QuickField simulation of the test case "D.1. Aluminium frame section with thermal break and insulation panel" presented in ISO 10077-2:2012*

Problem Type
Plane-parallel problem of heat transfer.

Geometry

Frame width b = 110 mm

Given
Thermal conductivity of EPDM, λ1 = 0.25 W/K-m.
Thermal conductivity of polyamide 6.6 with 25% glass fiber, λ2 = 0.30 W/K-m.
Thermal conductivity of insulation panel, λ3 = 0.035 W/K-m.
Thermal conductivity of aluminium, λ4 = 160 W/K-m.

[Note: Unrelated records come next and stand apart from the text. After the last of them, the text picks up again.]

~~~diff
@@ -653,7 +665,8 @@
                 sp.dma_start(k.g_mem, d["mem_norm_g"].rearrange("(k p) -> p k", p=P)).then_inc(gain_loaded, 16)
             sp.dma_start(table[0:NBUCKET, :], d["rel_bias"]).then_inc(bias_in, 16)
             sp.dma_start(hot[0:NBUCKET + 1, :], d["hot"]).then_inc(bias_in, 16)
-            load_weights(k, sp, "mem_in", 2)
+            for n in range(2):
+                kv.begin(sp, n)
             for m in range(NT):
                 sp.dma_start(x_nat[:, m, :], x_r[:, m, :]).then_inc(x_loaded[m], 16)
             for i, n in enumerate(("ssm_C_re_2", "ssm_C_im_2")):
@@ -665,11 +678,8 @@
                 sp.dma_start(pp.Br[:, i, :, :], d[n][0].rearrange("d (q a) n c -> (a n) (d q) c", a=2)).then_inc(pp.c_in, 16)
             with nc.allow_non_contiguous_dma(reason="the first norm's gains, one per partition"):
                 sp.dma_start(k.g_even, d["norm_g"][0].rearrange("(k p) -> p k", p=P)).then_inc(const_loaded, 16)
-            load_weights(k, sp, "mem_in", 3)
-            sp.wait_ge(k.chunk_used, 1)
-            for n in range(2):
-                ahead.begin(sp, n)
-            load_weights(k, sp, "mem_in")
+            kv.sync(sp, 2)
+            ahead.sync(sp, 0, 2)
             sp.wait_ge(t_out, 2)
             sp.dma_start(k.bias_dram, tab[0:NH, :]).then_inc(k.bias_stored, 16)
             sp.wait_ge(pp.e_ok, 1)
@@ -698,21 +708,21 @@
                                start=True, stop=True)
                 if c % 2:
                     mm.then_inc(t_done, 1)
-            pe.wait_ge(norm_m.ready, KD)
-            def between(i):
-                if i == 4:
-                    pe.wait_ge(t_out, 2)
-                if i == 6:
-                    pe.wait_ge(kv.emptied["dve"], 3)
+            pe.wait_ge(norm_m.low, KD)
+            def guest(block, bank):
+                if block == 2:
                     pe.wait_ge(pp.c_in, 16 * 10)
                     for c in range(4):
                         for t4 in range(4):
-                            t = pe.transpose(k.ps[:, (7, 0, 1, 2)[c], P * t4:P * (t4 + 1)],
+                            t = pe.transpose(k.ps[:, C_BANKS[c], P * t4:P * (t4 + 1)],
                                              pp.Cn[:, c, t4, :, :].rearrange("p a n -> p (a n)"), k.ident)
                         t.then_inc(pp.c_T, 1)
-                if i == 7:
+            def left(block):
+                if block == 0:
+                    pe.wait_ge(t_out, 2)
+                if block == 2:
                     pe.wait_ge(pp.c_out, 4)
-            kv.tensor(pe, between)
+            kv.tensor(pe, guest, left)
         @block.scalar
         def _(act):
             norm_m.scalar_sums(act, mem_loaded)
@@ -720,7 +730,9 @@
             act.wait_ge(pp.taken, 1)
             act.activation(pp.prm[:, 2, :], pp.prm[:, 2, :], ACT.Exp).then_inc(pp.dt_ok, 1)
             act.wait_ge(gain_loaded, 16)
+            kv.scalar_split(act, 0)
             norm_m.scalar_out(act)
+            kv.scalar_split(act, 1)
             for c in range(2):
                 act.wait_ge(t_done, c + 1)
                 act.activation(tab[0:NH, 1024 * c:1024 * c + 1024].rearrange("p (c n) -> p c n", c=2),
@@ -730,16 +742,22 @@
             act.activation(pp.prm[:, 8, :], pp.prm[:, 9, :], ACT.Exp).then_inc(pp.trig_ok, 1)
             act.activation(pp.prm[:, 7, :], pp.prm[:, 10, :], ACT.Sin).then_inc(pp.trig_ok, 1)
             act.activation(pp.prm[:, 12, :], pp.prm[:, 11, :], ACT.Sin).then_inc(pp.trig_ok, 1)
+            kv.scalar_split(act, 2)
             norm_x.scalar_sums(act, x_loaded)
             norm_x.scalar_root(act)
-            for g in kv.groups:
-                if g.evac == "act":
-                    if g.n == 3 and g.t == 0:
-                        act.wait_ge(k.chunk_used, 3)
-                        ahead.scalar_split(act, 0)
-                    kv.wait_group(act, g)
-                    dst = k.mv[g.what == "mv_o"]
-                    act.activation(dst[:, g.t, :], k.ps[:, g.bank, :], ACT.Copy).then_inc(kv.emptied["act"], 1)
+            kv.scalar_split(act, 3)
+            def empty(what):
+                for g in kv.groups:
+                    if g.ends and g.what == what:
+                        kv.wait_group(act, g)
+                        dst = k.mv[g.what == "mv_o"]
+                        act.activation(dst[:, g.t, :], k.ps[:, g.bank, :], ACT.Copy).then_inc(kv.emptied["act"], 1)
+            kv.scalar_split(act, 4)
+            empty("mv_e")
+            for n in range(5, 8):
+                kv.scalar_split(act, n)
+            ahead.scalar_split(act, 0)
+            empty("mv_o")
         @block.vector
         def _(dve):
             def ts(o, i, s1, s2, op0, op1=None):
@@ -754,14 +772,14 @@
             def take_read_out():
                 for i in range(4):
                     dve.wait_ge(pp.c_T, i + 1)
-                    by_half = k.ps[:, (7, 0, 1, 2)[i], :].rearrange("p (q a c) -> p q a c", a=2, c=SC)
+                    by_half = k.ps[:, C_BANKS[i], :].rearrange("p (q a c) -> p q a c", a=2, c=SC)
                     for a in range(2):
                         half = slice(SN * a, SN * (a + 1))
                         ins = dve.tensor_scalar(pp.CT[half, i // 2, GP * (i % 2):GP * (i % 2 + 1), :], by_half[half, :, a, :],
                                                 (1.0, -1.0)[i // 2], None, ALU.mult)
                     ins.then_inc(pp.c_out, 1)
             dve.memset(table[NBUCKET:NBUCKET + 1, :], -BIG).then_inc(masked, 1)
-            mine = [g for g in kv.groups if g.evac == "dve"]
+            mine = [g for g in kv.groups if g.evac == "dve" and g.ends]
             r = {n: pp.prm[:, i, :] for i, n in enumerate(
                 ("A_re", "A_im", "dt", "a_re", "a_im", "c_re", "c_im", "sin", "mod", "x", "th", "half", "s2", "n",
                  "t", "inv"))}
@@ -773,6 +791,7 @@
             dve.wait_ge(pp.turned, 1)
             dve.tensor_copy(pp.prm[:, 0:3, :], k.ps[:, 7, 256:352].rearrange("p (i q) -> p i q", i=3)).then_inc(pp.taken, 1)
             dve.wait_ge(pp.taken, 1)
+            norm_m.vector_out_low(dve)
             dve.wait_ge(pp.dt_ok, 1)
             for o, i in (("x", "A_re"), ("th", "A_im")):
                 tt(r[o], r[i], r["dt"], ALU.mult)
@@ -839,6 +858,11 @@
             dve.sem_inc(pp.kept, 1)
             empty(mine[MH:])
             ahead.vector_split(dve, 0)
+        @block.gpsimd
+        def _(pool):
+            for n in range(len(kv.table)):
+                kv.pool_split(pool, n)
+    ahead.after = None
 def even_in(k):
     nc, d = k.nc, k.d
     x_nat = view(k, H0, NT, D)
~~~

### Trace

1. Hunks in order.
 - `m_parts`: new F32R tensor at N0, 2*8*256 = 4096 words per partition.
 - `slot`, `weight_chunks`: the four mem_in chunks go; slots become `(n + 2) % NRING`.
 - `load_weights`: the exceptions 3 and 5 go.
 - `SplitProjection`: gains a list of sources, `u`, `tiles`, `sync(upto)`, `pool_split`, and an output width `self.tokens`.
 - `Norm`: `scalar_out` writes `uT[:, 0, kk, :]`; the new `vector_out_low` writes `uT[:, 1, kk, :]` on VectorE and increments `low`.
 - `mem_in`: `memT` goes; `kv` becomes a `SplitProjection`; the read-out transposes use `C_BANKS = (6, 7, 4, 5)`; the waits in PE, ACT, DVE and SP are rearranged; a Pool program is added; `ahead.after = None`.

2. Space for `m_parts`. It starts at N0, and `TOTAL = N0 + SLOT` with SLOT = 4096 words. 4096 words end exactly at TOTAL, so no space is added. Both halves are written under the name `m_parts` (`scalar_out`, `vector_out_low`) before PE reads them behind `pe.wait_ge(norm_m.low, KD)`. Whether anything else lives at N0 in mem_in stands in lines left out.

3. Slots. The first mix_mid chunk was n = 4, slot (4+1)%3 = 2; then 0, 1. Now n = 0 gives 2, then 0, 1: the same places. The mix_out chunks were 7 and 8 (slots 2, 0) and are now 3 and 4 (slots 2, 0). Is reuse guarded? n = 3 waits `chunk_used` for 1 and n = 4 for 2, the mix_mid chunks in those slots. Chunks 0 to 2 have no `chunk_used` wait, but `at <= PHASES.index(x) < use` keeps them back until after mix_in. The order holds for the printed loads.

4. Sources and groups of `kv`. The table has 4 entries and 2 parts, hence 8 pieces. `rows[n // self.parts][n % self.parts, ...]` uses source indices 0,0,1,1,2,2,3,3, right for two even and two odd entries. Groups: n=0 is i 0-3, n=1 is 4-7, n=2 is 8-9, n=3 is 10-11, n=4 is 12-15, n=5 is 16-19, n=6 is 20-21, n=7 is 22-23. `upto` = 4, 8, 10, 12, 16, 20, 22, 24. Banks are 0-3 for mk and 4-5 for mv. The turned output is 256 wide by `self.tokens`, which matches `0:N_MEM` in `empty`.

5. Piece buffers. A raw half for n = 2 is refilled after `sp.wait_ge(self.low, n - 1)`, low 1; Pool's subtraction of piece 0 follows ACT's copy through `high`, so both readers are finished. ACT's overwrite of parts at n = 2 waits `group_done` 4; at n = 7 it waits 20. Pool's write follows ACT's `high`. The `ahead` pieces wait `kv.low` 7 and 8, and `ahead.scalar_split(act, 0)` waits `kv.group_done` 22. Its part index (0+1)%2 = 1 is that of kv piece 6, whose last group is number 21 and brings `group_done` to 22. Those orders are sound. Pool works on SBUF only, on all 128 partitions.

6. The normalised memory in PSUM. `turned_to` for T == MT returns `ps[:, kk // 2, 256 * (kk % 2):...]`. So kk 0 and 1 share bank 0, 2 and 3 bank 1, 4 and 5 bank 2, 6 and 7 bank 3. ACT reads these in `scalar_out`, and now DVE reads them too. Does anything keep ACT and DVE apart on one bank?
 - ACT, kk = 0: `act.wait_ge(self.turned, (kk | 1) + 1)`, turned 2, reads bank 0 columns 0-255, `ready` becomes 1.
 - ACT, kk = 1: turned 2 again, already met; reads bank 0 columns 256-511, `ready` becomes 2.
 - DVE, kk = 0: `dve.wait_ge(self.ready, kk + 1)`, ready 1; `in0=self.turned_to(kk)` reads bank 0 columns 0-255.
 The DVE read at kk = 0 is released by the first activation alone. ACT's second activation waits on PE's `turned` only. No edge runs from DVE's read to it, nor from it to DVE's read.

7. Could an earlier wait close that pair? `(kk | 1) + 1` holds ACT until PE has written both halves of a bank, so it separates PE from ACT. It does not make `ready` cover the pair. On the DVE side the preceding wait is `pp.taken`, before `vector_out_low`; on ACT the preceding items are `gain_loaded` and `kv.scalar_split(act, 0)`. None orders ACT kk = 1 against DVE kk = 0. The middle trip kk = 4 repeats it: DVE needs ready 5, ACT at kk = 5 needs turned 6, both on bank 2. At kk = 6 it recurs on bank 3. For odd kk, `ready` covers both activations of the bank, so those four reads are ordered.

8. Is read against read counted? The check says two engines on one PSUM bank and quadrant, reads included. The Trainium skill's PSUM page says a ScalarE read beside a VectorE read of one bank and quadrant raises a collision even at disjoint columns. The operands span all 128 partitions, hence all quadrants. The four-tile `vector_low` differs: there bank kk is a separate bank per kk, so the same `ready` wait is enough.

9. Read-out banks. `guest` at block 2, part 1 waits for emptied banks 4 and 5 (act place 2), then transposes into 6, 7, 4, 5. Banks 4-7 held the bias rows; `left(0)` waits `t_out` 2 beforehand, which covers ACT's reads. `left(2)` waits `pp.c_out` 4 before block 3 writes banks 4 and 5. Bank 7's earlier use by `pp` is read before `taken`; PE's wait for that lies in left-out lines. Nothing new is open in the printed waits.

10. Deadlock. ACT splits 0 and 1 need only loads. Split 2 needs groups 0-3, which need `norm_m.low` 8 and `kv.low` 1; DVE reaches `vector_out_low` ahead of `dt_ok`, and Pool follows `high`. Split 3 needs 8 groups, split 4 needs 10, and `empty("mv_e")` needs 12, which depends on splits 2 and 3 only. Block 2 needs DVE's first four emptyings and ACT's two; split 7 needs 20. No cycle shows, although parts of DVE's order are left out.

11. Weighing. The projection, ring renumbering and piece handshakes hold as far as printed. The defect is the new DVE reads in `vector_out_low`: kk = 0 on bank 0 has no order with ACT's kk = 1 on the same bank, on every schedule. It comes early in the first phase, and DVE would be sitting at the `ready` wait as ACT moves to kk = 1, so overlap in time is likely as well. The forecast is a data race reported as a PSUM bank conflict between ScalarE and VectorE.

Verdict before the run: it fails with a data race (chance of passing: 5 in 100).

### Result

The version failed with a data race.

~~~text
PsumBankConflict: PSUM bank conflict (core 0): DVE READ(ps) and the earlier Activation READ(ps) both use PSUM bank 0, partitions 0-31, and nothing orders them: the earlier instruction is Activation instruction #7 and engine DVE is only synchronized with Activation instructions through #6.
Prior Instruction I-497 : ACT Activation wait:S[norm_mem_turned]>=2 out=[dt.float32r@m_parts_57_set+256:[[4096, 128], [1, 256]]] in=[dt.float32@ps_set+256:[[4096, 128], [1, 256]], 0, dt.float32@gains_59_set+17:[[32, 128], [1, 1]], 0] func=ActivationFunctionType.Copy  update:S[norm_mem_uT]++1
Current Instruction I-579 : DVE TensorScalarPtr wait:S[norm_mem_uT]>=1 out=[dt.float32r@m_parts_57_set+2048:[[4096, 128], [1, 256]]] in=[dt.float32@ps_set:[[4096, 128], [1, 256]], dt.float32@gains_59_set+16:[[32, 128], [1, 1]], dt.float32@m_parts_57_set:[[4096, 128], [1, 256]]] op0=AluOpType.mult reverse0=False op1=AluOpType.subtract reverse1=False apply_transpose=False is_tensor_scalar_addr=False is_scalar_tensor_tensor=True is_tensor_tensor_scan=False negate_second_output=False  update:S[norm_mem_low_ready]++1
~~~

Calculate two-dimensional thermal conductance L2D in accordance with ISO 10077-2:2012*.
Reference thermal conductance L2D = 0.550 W/K-m.

Solution
Air contact surface thermal resistance Rs is caused by convention mechanism of heat transfer (contrary to conductivity mechanism in case of two solid bodies in contact).
The convection coefficient value is reciprocal to the surface resistance value:
α20 = 1/0.13 W/(K·m²),
α0 = 1/0.04 W/(K·m²).

Thermal conductivities of air gaps are adjusted to include the convection and radiation heat transfers in real situation, and correlated with the actual temperatures on the gap contours according to the recommendation of ISO 10077-2:2012. Equivalent air gap conductivity calculations are automated in the accompanying Excel spreadsheet.

Results
Heat flux and temperature distribution in frame section profile:

Two-dimensional thermal conductance L2D = Heat flux per meter depth / Temperature difference = 11.09 / 20 = 0.555 W/(m*K).
Difference between the calculated and reference values is less than 3%. This simulation accuracy complies with the requirements of ISO 10077-2:2012.

* ISO 10077-2:2012 Thermal performance of windows, doors and shutters -- Calculation of thermal transmittance -- Part 2: Numerical method for frames.